WHAT THE TASK REQUIRES >>
Every line that holds the word "PEld" needs to be copied from the data below.

[Stored records]
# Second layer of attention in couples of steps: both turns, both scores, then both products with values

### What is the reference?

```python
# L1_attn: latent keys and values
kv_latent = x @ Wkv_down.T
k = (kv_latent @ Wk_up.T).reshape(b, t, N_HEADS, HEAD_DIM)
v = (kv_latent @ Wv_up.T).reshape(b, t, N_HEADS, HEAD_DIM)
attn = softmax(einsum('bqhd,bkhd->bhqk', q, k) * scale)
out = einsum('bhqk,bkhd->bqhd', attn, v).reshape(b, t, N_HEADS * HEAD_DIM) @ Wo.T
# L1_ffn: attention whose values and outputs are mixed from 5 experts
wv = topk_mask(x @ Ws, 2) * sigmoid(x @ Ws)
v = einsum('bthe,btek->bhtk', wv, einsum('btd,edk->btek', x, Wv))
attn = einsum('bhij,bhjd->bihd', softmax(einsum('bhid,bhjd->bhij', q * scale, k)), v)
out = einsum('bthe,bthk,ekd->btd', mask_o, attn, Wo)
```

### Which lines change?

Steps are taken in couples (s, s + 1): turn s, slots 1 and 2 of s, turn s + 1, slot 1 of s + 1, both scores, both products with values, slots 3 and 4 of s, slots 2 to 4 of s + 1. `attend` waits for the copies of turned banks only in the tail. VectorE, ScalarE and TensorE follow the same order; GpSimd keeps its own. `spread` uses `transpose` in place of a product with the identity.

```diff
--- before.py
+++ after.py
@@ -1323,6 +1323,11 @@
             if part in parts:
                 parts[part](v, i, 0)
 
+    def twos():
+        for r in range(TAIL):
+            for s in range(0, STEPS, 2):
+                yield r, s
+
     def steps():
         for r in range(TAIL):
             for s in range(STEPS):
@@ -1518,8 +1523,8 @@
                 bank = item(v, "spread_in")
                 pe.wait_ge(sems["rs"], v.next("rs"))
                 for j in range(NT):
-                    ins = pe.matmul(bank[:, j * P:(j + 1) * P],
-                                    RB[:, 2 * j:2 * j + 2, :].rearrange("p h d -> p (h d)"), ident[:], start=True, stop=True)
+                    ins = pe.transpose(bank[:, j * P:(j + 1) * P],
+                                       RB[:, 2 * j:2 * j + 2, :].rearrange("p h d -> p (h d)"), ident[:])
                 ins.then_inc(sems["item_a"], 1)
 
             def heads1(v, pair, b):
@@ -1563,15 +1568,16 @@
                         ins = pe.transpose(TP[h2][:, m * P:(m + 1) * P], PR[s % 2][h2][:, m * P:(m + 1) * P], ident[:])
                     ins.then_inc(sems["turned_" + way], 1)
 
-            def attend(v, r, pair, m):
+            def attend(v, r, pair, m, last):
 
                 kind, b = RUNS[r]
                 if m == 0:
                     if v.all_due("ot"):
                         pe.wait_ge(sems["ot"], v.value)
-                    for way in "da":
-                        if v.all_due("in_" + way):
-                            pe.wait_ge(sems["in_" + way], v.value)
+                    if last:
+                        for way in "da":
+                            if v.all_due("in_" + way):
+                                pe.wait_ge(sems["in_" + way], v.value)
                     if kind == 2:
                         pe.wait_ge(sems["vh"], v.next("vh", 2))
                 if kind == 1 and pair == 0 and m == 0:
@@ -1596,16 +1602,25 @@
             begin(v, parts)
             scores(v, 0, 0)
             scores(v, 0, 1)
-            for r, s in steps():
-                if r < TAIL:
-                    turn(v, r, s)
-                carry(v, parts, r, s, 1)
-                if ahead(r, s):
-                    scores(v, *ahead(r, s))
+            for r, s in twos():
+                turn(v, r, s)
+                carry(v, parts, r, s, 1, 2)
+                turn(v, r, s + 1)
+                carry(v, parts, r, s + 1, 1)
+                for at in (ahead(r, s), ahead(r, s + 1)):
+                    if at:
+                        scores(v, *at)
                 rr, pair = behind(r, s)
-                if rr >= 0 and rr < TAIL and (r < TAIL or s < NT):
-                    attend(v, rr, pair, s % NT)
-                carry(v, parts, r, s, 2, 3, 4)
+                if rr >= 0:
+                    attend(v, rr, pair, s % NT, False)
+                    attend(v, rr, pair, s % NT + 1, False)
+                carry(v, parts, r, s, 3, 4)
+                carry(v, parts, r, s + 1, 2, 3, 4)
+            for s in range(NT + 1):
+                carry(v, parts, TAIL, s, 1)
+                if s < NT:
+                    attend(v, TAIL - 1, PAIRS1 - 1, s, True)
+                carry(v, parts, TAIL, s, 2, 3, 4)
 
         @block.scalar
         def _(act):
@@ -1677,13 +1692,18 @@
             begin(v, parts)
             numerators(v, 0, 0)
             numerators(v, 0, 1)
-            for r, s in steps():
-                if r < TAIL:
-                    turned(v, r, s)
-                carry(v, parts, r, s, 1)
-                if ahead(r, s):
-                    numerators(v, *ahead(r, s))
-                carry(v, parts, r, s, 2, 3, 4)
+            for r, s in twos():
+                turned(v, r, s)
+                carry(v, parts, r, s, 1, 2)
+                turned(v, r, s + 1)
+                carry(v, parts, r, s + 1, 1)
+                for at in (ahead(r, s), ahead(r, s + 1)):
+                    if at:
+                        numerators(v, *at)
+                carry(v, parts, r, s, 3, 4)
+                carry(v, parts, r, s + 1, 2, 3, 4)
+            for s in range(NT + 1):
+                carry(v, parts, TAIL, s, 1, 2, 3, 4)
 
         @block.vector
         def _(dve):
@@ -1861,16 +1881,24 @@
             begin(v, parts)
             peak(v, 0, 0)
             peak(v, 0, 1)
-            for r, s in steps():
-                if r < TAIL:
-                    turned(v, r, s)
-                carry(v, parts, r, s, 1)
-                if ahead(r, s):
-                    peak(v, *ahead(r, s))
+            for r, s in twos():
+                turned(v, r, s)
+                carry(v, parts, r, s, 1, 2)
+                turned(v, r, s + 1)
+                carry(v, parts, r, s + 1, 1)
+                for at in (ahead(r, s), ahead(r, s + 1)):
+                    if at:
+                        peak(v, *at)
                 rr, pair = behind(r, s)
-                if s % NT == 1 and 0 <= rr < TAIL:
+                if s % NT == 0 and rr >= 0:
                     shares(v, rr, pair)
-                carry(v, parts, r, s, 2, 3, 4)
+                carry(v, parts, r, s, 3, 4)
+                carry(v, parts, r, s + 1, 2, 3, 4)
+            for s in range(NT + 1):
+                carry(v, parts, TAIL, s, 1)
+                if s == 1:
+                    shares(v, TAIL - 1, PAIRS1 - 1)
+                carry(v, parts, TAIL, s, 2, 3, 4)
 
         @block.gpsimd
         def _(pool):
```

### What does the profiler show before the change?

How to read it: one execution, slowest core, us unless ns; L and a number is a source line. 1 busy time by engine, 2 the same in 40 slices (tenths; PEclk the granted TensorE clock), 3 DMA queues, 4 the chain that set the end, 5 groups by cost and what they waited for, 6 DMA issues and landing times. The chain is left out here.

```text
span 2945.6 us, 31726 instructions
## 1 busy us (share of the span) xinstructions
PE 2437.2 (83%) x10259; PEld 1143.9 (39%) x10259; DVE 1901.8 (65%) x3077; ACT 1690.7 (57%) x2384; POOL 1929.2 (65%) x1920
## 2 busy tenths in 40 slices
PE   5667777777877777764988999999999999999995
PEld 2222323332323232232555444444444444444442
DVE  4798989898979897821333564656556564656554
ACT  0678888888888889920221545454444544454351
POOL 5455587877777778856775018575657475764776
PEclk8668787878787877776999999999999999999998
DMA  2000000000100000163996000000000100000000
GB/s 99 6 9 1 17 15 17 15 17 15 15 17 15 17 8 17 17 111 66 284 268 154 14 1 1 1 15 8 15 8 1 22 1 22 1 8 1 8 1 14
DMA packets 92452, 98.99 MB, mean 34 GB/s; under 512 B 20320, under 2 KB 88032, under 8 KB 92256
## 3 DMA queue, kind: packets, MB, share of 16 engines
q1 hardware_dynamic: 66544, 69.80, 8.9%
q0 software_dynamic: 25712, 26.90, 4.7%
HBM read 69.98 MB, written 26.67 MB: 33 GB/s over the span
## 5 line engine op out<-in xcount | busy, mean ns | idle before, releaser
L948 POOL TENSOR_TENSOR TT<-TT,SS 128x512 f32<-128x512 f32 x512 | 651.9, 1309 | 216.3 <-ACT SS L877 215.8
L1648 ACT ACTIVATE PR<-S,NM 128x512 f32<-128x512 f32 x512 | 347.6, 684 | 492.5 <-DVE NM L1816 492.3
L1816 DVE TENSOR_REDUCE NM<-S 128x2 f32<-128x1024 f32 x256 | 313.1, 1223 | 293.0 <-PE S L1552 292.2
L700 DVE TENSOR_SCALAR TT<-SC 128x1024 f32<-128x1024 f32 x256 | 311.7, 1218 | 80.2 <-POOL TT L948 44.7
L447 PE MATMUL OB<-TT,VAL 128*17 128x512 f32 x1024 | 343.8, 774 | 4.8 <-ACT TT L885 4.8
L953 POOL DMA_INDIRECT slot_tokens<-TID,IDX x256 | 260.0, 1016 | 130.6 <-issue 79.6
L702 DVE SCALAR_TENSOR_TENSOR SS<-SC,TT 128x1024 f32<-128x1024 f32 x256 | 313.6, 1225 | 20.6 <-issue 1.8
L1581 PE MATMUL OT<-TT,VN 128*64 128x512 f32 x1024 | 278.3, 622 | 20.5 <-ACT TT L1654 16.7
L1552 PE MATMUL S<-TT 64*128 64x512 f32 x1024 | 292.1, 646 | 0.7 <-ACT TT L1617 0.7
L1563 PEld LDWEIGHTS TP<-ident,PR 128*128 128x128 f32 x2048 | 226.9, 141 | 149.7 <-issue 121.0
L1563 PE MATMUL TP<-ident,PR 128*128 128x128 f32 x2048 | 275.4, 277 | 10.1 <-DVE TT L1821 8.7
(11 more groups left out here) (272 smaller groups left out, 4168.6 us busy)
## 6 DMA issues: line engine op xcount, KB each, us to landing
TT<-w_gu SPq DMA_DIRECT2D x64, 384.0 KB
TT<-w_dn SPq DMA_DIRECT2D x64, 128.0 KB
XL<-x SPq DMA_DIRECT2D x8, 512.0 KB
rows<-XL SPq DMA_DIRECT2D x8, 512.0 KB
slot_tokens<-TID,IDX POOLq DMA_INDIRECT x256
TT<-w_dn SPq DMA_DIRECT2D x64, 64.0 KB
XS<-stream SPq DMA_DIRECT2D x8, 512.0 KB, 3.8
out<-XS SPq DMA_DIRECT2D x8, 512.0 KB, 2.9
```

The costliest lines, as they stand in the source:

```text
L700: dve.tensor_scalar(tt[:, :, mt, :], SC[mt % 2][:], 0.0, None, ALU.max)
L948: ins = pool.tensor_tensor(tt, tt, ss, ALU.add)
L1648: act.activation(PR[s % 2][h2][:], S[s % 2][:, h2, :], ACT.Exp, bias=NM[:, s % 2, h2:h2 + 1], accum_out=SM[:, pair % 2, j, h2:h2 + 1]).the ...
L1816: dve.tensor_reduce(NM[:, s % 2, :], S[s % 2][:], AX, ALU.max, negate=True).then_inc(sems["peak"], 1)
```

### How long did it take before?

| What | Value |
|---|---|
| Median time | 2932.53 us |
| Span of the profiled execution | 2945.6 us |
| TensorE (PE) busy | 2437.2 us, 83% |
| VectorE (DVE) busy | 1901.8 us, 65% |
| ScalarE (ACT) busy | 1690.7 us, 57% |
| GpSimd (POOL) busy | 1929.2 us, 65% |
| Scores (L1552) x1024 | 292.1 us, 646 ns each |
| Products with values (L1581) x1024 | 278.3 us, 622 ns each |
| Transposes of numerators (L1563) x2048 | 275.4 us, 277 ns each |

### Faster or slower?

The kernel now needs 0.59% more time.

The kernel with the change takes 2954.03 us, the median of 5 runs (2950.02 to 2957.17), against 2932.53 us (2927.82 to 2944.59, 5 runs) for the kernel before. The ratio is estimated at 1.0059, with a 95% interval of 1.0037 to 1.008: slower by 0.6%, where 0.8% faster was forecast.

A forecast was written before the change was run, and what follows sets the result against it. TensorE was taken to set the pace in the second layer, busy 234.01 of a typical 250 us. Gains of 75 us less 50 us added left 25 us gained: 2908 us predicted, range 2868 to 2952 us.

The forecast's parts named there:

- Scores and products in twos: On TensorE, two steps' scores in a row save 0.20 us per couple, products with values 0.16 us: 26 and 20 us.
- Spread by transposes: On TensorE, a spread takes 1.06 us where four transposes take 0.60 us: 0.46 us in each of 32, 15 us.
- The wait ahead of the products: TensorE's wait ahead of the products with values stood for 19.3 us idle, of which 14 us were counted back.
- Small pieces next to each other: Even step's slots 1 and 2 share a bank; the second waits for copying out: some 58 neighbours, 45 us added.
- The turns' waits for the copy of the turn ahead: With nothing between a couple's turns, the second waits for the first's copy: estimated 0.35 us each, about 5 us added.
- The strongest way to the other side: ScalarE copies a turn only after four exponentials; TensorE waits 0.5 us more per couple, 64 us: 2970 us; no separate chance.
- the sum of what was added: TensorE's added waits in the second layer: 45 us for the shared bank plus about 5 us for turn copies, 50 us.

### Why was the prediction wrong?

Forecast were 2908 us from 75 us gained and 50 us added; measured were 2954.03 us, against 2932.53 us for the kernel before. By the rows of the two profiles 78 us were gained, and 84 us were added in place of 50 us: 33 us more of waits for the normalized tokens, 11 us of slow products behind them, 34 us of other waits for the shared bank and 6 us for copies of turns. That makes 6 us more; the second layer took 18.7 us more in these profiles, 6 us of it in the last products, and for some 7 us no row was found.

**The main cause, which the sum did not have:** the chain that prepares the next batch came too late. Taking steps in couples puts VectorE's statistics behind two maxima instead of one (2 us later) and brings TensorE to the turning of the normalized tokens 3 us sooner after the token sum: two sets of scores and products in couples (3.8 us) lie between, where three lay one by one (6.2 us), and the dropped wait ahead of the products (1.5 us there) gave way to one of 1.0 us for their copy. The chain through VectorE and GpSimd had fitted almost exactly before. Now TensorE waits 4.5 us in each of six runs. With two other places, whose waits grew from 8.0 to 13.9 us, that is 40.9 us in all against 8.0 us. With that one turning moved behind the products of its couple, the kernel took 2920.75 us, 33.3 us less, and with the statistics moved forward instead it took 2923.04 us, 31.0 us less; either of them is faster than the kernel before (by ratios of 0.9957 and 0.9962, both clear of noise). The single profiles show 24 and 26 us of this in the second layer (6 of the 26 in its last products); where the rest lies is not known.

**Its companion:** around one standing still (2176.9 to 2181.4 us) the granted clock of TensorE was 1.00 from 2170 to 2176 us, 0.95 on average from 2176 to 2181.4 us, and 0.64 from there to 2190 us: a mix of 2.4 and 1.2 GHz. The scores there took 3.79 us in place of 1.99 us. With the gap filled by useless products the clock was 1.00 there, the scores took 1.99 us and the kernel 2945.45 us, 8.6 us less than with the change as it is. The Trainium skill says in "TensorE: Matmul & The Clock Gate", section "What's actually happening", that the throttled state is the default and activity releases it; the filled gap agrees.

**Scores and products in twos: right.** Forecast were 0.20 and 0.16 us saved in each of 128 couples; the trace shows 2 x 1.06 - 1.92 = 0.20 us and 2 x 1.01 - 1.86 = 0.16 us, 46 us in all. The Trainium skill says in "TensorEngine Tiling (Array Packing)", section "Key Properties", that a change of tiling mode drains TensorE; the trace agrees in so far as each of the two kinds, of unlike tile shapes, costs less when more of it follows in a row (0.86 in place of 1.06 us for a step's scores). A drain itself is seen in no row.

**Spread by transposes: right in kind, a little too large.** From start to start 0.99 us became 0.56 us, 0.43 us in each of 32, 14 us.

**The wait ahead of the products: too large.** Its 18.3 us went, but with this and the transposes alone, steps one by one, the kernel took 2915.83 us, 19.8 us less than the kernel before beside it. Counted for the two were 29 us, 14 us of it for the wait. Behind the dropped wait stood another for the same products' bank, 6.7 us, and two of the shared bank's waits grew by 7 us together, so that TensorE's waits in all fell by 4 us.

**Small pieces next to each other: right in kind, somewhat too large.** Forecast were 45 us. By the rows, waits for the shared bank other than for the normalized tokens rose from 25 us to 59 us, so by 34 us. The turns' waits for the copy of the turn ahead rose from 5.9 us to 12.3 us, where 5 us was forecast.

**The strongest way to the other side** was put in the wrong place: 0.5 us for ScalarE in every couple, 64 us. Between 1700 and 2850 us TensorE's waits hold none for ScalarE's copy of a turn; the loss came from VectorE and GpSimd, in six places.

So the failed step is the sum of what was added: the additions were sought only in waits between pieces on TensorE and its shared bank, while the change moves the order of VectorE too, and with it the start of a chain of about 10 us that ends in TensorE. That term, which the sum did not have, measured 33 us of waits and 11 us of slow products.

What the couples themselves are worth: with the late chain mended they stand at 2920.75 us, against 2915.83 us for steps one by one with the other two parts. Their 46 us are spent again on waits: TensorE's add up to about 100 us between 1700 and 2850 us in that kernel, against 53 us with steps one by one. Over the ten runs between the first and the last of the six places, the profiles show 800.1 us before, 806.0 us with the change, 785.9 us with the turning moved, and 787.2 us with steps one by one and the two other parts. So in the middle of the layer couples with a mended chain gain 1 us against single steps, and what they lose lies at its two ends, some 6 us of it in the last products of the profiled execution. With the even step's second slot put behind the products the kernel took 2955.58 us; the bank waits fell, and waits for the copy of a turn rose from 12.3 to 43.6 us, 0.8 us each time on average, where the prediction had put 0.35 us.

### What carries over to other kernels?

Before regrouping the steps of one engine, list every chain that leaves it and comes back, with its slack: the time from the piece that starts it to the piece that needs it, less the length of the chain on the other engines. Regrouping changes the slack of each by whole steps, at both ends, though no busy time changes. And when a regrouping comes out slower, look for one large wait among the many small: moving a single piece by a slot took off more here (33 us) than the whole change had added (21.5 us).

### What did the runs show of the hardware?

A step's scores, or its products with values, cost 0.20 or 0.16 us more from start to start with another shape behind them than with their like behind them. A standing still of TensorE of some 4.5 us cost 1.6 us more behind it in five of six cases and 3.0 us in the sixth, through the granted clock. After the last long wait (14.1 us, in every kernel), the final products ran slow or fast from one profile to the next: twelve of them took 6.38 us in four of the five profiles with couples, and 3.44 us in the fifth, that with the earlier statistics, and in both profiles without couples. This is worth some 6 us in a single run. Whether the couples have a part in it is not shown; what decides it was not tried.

TASK OUTPUT >>
PE 2437.2 (83%) x10259; PEld 1143.9 (39%) x10259; DVE 1901.8 (65%) x3077; ACT 1690.7 (57%) x2384; POOL 1929.2 (65%) x1920
PEld 2222323332323232232555444444444444444442
L1563 PEld LDWEIGHTS TP<-ident,PR 128*128 128x128 f32 x2048 | 226.9, 141 | 149.7 <-issue 121.0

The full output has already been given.